» **DATASET RECORDS**:
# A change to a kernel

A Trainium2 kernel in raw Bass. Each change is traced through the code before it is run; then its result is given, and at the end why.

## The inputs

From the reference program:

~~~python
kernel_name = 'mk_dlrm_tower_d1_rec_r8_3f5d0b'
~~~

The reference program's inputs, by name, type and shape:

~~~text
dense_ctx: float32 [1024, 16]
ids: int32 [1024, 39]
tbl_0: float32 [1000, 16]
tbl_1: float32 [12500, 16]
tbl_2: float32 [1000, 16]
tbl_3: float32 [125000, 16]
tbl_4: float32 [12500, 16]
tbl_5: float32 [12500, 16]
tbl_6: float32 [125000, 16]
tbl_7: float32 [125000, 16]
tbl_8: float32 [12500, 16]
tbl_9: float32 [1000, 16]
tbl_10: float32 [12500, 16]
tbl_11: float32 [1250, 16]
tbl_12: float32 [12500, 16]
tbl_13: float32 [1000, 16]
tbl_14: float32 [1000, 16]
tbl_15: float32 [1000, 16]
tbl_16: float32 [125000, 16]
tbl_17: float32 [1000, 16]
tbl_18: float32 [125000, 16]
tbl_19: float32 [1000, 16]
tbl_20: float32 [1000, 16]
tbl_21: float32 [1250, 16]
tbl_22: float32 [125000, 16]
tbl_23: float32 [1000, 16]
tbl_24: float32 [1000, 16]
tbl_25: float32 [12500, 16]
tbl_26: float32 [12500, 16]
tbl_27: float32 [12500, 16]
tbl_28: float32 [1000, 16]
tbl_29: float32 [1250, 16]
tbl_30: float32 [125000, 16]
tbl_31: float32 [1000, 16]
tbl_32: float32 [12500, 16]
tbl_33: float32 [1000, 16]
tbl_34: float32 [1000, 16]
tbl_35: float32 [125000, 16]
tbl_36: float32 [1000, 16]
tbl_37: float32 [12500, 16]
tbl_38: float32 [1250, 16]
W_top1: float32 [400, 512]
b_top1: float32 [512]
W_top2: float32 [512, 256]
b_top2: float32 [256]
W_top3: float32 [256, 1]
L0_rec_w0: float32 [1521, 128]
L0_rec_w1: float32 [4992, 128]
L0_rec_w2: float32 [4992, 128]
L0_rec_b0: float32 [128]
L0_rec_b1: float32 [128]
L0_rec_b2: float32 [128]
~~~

» **WORK INSTRUCTIONS**: Restate the material exactly as given.

» **OUTPUT FOR THIS TASK**:
# A change to a kernel

A Trainium2 kernel in raw Bass. Each change is traced through the code before it is run; then its result is given, and at the end why.

## The inputs

From the reference program:

~~~python
kernel_name = 'mk_dlrm_tower_d1_rec_r8_3f5d0b'
~~~

The reference program's inputs, by name, type and shape:

~~~text
dense_ctx: float32 [1024, 16]
ids: int32 [1024, 39]
tbl_0: float32 [1000, 16]
tbl_1: float32 [12500, 16]
tbl_2: float32 [1000, 16]
tbl_3: float32 [125000, 16]
tbl_4: float32 [12500, 16]
tbl_5: float32 [12500, 16]
tbl_6: float32 [125000, 16]
tbl_7: float32 [125000, 16]
tbl_8: float32 [12500, 16]
tbl_9: float32 [1000, 16]
tbl_10: float32 [12500, 16]
tbl_11: float32 [1250, 16]
tbl_12: float32 [12500, 16]
tbl_13: float32 [1000, 16]
tbl_14: float32 [1000, 16]
tbl_15: float32 [1000, 16]
tbl_16: float32 [125000, 16]
tbl_17: float32 [1000, 16]
tbl_18: float32 [125000, 16]
tbl_19: float32 [1000, 16]
tbl_20: float32 [1000, 16]
tbl_21: float32 [1250, 16]
tbl_22: float32 [125000, 16]
tbl_23: float32 [1000, 16]
tbl_24: float32 [1000, 16]
tbl_25: float32 [12500, 16]
tbl_26: float32 [12500, 16]
tbl_27: float32 [12500, 16]
tbl_28: float32 [1000, 16]
tbl_29: float32 [1250, 16]
tbl_30: float32 [125000, 16]
tbl_31: float32 [1000, 16]
tbl_32: float32 [12500, 16]
tbl_33: float32 [1000, 16]
tbl_34: float32 [1000, 16]
tbl_35: float32 [125000, 16]
tbl_36: float32 [1000, 16]
tbl_37: float32 [12500, 16]
tbl_38: float32 [1250, 16]
W_top1: float32 [400, 512]
b_top1: float32 [512]
W_top2: float32 [512, 256]
b_top2: float32 [256]
W_top3: float32 [256, 1]
L0_rec_w0: float32 [1521, 128]
L0_rec_w1: float32 [4992, 128]
L0_rec_w2: float32 [4992, 128]
L0_rec_b0: float32 [128]
L0_rec_b1: float32 [128]
L0_rec_b2: float32 [128]
~~~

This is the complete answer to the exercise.